FC Tobol
- Chairman: Nikolay Panin
- Manager: Nurbol Zhumaskaliyev
- Stadium: Central Stadium
- Premier League: 3rd
- Kazakhstan Cup: Champions
- Top goalscorer: League: Islam Chesnokov (9) All: Islam Chesnokov (10)
- Highest home attendance: 7,000 vs Kairat (26 July 2025) 7,000 vs Astana (19 September 2025)
- Lowest home attendance: 2,700 vs Yelimay (30 March 2025)
- Average home league attendance: 4,131 (28 September 2025)
| Home colours | Away colours | Third colours |
- ← 20242026 →

= 2025 FC Tobol season =

The 2025 FC Tobol season was the 27th successive season that the club played in the Kazakhstan Premier League, the highest tier of association football in Kazakhstan.

==Season events==
On 30 December 2024, Tobol announced the signing of Nauryzbek Zhagorov from Atyrau.

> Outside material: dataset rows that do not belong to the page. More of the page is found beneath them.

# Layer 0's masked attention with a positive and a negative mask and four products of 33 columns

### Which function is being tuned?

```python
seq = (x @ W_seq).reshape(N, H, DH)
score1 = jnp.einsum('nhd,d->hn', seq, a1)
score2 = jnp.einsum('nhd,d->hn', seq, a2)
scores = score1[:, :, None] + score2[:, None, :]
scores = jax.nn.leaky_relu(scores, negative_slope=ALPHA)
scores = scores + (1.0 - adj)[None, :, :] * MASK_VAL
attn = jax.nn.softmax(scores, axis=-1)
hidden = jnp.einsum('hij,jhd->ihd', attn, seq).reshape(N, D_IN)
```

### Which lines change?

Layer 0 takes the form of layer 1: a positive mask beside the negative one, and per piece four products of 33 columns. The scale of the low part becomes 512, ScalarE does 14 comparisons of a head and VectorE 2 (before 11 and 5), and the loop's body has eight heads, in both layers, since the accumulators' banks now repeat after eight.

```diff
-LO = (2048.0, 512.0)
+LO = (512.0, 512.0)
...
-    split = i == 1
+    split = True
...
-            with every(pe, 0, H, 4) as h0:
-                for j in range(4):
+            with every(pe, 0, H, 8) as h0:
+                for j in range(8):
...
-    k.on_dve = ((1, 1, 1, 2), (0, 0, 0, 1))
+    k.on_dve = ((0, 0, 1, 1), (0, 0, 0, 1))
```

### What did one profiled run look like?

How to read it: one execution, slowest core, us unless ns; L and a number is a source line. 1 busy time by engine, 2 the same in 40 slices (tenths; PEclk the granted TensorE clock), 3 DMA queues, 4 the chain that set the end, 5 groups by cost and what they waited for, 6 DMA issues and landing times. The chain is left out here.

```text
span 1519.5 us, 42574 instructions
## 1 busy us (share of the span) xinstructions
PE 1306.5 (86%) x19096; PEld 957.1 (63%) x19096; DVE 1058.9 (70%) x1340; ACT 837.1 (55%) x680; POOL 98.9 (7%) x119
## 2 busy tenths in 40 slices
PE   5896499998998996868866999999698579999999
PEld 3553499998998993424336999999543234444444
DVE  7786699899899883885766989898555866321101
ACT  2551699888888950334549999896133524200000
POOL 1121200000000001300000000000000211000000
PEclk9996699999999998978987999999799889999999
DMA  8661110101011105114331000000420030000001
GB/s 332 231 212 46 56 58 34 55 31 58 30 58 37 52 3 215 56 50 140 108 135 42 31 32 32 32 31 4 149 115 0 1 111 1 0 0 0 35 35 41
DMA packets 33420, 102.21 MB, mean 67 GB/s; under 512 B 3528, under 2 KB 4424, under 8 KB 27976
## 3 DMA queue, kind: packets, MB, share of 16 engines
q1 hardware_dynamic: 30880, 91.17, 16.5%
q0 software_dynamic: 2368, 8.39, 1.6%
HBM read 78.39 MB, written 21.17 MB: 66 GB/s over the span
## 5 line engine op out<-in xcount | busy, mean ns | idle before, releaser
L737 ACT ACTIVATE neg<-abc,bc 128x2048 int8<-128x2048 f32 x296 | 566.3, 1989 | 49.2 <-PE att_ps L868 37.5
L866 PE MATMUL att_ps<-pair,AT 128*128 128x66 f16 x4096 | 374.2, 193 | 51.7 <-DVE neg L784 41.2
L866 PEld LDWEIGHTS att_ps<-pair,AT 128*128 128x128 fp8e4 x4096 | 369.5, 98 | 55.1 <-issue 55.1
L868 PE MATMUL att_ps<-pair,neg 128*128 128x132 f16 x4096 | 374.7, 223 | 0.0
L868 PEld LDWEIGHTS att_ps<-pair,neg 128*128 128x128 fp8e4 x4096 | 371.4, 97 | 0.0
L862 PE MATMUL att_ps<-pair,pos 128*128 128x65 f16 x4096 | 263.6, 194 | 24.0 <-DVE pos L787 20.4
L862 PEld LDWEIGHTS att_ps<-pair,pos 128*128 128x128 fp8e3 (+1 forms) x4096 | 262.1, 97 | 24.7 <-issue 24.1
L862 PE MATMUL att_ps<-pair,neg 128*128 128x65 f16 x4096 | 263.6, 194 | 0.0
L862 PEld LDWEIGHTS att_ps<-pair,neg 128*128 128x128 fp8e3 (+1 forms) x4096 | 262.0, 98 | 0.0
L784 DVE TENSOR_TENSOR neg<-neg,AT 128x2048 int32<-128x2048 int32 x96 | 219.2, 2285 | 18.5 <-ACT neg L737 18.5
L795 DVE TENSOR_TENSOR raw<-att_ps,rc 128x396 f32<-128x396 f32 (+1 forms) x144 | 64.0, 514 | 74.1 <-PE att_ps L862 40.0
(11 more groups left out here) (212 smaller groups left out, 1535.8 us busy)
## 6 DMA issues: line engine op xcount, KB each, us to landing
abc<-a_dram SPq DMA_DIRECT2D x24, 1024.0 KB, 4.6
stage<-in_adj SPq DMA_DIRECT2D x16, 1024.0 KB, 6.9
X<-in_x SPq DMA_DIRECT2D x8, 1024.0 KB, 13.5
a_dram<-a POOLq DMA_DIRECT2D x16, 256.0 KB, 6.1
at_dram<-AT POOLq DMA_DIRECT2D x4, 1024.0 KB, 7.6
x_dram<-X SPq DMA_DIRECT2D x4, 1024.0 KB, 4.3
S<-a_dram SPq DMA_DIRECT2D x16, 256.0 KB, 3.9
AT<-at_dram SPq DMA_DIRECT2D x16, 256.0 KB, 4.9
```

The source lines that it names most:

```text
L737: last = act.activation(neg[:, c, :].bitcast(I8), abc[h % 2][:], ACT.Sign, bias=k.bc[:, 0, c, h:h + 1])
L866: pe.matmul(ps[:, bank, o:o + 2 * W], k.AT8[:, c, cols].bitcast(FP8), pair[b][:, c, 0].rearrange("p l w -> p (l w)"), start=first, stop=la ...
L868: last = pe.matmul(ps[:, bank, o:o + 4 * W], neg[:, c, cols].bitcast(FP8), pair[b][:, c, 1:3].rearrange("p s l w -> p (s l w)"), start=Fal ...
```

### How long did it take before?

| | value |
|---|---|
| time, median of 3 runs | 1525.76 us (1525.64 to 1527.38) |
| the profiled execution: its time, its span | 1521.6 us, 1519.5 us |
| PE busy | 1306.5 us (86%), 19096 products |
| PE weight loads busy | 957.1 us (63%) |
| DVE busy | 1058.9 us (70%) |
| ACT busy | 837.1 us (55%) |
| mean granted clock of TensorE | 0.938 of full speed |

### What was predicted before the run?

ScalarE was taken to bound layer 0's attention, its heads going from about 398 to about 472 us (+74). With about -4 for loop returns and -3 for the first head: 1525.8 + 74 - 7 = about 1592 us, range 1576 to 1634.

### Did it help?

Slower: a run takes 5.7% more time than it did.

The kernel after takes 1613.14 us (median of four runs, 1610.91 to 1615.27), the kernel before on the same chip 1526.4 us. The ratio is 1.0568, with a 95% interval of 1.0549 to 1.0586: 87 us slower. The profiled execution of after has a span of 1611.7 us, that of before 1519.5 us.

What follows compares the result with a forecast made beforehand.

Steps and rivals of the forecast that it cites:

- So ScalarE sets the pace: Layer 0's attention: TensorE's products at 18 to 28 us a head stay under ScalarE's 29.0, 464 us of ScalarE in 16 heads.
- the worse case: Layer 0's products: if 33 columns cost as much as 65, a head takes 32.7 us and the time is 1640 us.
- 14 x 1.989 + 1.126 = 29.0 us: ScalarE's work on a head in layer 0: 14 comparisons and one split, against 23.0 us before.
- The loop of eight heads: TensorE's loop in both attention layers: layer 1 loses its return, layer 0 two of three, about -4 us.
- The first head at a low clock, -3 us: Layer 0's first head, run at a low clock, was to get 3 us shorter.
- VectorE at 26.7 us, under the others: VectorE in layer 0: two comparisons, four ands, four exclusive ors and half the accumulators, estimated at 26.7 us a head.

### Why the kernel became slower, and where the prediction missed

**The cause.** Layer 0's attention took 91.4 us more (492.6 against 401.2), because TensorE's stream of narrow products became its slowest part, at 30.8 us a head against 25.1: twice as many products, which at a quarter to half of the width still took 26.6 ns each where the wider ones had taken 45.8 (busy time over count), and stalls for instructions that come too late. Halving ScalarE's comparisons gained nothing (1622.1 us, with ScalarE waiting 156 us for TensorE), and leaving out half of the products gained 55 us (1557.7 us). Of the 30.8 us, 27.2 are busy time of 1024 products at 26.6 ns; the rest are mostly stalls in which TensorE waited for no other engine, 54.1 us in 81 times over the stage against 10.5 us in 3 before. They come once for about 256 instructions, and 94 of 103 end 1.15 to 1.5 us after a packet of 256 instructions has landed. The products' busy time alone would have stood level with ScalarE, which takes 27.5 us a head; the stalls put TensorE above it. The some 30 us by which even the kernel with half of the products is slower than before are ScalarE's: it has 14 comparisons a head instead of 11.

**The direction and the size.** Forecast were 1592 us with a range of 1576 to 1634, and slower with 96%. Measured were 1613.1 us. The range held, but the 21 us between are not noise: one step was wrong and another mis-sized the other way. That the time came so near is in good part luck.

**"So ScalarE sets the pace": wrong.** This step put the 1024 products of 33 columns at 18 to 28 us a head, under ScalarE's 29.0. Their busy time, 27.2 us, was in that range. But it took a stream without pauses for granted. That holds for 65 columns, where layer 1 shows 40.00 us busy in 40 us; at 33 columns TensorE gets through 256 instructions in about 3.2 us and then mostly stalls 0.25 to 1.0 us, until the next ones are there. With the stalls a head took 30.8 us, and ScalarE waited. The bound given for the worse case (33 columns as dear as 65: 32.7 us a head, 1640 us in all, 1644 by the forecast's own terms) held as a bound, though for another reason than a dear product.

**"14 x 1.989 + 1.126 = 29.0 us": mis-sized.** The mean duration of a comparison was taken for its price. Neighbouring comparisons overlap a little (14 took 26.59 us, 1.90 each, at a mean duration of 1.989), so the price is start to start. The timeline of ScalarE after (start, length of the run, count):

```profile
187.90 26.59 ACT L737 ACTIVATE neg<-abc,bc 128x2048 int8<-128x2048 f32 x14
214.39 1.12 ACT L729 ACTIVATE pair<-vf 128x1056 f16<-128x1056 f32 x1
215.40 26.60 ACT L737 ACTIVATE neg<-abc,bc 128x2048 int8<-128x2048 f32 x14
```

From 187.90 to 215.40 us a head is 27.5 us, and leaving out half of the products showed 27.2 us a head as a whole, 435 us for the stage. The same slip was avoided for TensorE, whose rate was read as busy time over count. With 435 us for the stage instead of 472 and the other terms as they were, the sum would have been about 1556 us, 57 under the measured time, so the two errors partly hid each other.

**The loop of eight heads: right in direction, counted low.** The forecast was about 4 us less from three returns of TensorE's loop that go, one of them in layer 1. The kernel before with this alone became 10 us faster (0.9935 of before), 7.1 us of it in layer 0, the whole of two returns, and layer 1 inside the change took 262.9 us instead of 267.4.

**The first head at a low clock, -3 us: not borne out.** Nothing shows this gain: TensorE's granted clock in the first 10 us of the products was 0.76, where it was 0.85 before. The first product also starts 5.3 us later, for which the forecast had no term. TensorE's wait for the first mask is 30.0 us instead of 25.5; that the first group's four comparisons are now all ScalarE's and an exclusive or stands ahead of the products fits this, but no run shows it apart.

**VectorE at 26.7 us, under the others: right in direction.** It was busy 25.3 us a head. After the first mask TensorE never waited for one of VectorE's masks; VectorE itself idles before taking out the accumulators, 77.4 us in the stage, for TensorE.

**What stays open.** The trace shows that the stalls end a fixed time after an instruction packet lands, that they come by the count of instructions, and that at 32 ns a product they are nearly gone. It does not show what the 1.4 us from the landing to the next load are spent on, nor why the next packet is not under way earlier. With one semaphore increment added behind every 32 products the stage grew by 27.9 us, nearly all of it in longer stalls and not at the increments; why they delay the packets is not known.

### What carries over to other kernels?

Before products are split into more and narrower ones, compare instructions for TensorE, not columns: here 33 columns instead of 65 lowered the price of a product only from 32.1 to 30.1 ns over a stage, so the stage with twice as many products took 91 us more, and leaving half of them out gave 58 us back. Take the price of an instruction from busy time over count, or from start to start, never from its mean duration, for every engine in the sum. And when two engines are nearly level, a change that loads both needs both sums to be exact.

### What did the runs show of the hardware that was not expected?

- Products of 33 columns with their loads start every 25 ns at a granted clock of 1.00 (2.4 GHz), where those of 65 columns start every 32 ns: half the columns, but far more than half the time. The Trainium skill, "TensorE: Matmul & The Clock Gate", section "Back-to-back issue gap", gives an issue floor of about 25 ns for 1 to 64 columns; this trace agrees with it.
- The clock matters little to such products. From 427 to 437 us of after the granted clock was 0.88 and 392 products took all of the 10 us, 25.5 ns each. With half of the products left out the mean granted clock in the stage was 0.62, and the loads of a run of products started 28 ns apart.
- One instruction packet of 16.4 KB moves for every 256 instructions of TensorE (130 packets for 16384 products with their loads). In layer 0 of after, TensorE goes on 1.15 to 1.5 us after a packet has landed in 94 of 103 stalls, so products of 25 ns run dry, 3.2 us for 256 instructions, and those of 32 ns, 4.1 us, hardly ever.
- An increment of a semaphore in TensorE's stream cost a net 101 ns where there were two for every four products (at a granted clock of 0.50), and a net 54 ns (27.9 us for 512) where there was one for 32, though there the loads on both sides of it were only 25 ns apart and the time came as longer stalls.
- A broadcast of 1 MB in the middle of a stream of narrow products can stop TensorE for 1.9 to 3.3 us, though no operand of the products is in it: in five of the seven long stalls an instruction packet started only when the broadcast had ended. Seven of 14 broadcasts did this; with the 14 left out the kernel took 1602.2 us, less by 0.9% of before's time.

On 1 January, Tobol announced the signing of Danil Ustimenko from Kairat.

On 6 January, Tobol announced the signing of Daniyar Usenov from Kairat.

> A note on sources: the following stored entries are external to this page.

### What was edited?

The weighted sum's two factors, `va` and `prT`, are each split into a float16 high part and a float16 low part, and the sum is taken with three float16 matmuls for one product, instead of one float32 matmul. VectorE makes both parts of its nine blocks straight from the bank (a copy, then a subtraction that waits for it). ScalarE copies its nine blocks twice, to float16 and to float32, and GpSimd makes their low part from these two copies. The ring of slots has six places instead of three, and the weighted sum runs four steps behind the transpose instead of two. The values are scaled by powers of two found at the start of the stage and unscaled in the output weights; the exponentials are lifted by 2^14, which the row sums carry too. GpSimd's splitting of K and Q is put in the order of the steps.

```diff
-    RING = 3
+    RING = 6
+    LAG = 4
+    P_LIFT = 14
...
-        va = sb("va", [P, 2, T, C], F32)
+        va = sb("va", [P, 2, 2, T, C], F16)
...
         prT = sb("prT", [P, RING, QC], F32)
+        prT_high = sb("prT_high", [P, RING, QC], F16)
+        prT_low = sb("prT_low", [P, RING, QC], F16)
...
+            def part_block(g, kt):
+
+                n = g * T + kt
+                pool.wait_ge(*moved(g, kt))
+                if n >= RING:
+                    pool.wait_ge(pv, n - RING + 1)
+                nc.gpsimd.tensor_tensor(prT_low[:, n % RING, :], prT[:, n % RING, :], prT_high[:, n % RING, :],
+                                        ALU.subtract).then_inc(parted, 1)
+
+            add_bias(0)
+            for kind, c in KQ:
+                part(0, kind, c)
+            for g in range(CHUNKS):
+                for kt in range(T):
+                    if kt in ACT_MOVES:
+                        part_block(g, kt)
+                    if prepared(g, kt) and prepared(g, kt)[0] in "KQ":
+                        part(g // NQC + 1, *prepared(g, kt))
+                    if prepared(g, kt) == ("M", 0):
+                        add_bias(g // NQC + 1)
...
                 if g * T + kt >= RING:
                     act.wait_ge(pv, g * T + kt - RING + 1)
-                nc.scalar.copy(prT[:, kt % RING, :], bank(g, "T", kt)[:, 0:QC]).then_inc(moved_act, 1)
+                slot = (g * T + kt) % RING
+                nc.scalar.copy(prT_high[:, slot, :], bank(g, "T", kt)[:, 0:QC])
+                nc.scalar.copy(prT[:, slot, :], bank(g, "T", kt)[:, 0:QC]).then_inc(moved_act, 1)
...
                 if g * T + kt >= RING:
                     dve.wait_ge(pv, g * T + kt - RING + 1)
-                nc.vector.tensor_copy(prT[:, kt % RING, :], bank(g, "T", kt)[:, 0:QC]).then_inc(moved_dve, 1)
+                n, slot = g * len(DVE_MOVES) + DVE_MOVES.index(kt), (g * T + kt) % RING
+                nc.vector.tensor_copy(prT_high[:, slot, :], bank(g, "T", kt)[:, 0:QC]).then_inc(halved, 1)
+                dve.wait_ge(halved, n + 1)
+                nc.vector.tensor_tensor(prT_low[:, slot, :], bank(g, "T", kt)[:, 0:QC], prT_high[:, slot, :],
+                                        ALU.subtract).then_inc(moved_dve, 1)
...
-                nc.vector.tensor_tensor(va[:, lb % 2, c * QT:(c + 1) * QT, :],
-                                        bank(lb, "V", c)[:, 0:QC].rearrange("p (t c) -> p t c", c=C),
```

On 10 January, Tobol announced the signing of Victor Braga from Debrecen.

On 17 January, Tobol announced the signing of Meyrambek Kalmyrza from Zhetysu.

On 24 January, Tobol announced the signing of Marko Vukčević from Borac Banja Luka.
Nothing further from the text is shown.